Твой искренне любящий тебя Арно.
Максим плакал. В голос, как не плакал уже давно, с детства не плакал.
Вот уж правда так правда — дядя достаточно предоставил ему времени, чтобы побыть наедине с самим собой: хоть всю оставшуюся жизнь будь в этой квартире один и плачь навзрыд, как маленький. Не придет дядя и не услышит. Никогда.

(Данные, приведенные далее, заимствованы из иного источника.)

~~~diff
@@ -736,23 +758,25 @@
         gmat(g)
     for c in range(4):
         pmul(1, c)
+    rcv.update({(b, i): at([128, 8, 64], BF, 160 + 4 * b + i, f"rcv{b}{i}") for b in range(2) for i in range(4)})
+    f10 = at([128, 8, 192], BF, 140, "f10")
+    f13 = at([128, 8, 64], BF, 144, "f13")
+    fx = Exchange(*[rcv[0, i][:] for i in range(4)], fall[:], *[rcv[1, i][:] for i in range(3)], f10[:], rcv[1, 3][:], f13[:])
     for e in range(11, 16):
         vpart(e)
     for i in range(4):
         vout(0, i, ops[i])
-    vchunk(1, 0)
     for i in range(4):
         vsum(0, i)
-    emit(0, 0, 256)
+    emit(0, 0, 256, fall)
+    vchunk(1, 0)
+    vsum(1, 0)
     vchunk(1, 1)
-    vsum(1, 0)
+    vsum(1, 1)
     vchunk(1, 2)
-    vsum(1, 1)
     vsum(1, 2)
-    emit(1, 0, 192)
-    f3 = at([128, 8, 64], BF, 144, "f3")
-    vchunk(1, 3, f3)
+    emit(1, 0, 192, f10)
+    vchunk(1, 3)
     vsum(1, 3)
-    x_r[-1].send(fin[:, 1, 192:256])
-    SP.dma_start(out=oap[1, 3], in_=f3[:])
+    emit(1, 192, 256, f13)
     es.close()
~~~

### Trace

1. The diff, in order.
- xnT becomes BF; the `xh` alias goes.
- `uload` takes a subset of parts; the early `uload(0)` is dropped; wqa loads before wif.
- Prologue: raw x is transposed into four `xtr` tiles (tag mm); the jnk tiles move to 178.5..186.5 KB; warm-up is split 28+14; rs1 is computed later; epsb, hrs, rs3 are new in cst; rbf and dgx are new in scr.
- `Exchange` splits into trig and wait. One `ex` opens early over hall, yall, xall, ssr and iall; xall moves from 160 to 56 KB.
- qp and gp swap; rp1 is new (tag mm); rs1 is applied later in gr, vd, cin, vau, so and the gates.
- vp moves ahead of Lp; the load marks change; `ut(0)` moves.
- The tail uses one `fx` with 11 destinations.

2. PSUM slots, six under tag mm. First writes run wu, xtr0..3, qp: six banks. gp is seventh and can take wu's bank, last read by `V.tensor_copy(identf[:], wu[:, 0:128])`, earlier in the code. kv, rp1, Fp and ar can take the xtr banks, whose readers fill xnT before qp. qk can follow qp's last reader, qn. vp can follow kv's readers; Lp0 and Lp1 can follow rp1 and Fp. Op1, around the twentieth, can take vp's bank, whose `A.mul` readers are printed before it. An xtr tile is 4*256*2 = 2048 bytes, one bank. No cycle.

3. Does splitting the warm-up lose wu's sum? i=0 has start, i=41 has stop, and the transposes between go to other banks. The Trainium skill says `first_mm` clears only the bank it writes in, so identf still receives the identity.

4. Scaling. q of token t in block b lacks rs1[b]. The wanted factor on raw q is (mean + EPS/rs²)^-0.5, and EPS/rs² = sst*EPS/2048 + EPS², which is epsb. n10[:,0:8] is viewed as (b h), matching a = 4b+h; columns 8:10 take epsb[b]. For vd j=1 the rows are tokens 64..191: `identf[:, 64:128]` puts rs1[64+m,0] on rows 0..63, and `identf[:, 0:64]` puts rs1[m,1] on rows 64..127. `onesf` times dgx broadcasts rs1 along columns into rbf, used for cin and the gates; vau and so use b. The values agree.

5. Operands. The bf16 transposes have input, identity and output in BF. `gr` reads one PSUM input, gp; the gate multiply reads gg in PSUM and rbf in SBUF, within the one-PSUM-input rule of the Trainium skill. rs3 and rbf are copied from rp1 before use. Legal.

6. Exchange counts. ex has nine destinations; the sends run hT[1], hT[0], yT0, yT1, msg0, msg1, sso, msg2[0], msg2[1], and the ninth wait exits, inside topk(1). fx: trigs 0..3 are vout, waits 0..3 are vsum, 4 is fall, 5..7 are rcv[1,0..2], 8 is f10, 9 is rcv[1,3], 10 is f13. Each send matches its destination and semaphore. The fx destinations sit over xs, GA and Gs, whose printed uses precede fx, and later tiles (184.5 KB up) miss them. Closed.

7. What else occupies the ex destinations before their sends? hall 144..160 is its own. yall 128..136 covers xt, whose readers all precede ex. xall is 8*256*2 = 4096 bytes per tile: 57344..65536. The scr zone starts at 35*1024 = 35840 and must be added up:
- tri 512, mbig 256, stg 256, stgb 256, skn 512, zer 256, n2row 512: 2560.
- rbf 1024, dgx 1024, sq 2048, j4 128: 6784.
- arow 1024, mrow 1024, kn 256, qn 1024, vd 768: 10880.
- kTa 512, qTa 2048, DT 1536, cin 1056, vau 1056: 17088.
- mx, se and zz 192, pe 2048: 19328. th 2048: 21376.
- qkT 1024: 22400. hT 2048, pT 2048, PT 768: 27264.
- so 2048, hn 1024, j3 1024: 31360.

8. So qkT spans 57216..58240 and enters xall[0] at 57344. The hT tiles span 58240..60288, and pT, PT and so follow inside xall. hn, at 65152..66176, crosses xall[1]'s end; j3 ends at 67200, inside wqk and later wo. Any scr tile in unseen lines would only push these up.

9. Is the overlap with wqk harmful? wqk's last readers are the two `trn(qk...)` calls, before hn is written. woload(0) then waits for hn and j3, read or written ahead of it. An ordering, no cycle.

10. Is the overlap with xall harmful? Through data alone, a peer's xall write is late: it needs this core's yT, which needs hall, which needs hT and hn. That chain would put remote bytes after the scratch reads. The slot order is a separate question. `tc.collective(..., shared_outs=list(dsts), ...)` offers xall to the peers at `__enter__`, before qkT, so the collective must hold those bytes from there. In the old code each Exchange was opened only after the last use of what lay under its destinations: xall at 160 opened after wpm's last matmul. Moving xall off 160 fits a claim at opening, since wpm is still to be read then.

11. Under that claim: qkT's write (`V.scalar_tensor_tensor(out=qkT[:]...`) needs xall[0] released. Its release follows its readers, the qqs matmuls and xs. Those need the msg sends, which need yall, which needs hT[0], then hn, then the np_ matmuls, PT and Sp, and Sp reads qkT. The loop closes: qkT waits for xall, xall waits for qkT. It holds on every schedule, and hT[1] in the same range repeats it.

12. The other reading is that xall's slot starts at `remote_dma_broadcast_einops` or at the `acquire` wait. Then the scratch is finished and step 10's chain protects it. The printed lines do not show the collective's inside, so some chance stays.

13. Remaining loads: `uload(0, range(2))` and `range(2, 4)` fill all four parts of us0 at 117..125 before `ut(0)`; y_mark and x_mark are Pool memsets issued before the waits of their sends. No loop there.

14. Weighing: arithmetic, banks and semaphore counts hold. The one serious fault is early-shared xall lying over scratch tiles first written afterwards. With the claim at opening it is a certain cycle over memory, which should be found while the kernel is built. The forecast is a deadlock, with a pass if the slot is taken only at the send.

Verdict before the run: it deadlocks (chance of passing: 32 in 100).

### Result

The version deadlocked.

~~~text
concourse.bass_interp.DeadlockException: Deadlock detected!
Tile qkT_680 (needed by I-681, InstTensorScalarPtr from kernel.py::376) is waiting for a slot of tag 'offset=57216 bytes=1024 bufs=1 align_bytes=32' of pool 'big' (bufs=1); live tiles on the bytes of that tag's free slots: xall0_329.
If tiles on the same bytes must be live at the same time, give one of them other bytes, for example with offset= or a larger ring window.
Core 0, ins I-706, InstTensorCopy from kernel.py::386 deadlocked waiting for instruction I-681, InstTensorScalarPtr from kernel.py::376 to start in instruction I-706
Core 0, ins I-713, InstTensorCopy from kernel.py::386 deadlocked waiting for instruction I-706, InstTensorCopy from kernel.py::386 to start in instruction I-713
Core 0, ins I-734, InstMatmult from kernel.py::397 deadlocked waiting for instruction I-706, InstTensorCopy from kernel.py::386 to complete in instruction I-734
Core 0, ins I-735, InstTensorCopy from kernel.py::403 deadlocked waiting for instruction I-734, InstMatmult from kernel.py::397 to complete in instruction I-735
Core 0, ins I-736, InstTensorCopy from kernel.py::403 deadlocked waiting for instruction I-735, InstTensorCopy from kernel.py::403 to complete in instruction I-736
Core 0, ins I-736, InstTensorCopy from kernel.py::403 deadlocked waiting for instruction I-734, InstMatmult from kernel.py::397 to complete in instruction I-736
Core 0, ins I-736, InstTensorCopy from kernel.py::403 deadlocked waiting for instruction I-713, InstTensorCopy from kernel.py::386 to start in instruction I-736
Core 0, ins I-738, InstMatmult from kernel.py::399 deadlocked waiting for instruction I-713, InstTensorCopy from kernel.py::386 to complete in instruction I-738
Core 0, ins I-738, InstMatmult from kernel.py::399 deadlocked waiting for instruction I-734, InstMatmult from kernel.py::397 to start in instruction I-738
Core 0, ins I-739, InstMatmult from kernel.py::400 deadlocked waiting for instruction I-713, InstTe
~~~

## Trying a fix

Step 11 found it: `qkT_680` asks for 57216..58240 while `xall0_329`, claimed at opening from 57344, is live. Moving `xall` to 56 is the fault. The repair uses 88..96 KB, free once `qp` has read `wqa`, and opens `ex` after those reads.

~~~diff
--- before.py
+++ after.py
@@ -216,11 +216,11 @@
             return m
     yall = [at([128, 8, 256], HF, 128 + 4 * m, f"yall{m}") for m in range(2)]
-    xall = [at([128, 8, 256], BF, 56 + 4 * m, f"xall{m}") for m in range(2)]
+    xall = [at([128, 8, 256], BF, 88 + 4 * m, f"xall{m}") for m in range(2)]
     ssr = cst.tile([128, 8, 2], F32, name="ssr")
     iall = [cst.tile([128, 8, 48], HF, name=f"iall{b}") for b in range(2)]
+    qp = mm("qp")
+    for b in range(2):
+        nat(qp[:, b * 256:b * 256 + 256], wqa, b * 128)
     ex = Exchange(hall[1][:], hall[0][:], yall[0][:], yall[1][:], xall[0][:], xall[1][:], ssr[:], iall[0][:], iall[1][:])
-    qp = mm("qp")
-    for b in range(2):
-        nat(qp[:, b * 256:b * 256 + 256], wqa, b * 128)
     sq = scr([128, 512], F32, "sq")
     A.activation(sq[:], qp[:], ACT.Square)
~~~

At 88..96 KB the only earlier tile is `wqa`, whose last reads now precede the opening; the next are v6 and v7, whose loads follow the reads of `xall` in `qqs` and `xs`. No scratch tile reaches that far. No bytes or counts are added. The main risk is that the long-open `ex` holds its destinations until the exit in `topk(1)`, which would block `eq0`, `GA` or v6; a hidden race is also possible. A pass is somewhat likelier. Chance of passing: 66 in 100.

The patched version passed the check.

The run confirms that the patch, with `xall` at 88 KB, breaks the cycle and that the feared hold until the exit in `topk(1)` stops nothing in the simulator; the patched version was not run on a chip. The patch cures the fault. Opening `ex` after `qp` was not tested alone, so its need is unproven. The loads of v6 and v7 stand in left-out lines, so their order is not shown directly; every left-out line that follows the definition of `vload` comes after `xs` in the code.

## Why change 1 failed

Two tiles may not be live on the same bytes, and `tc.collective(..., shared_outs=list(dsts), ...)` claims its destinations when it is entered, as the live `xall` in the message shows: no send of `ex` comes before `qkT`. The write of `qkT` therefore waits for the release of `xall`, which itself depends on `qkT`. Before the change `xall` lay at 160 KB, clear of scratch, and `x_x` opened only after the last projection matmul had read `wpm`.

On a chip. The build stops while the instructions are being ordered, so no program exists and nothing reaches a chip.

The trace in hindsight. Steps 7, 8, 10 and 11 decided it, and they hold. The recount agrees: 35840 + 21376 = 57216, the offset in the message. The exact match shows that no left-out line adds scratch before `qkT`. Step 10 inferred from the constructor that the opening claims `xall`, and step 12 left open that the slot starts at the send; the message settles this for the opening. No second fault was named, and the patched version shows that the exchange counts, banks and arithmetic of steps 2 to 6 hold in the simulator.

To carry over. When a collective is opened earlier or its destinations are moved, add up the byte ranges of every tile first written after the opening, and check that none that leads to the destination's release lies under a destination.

Слезы обкапали пол, рассыпанные на нем камни, и несколько потускневших рубинов вдруг вспыхнули темно-красным жутковатым светом. (Неплохой эффект, не забыть, как-нибудь пригодится для фильма…) Он встал с трудом — от долгого сидения затекли ноги — и заковылял в ванную. Взяв сразу несколько бумажных платков из коробки, он высморкался, утер свои слезы (и кто это придумал:
«скупая мужская слеза»?) и направился к телефону. Решение пришло так быстро и так подсознательно, что, только набирая Сонин номер, он вдруг спохватился и задал себе вопрос, а зачем, собственно, он ей звонит.
Но Соня уже сняла трубку. Кашлянув, он заговорил, стараясь спрятать еще звучавшие в голосе слезы.
— Ты не могла бы сейчас приехать ко мне?
— Сейчас? — изумилась Соня.
— Сейчас. Это очень важно.
— Что-то случилось?
— Объясню, когда увидимся. Кажется, она почувствовала в его голосе что-то необычное. Максим услышал, как она переговаривается с Пьером.
— Ты извини… — сказала Соня в трубку. — Я не могу сейчас… Я завтра к тебе приеду, днем… Ладно?
Конечно, куда же на ночь глядя? Как же бросить Пьера, бедного, исстрадавшегося в тюрьме Пьера, одного?
Он бросил трубку, не ответив.
И тут же пожалел. Он был не прав и груб с нею. Если кто и исстрадался — так это Соня.
Ну и пусть там сидят, обмениваются своими переживаниями. На то они и супруги. А он — пятиюродный кузен.
Глава 33
Соня вошла с легкой настороженностью во взгляде, которая не скрылась от Максима за ее приветственной улыбкой.
— Что стряслось? — начала она, стягивая перчатки. — Ты в порядке? — расстегнула она длинное черное пальто, из-под которого матово блеснул черный шелк. Траур. — У тебя проблемы?
Что-то новое появилось в ней. Она выглядела свежей, на щеках играл легкий румянец, и от нее исходила непривычная энергия. Максим снова подумал, что эта хрупкая и как бы инфантильная женщина — на самом деле до удивления сильна. И кошмарная история с Этьеном, из которой она вышла победителем, причем сама, без всякой посторонней помощи и опеки, на которую она обычно полагалась, помогла ей самой ощутить и осознать свою силу.
— Садись, — ответил ей Максим и протянул белый свиток. — Читай.
Она читала, а он следил за выражением ее бледнеющего лица, за тем, как меняется цвет ее глаз, как гаснет искрящийся янтарный отблеск и черные зрачки, расширяясь, затапливают ее карие глаза, как ночь.
Дочитав, Соня подняла на него мучительный взгляд. В глазах дрожали слезы и, накапливаясь, двумя мокрыми дорожками поползли по бледным щекам. Они молчали, Соня смотрела в пол, слезы сохли на ее щеках.
— Спасибо тебе, — наконец произнесла она.
— Пока еще не за что, — ответил Максим и потянулся за кисетиком, который лежал на столике. Растянув горлышко, он аккуратно высыпал камни на стол. Соня следила завороженно. Максим пальцем вывел из кучки, словно фишки, два бриллианта и подвинул их Соне:
— Это тебе.
Она вскинула на него глаза, взяла бриллианты ,и стала разглядывать их на свет, медленно проводя и разворачивая камни перед глазами. Это было так похоже на его сон, что Максиму сделалось не по себе.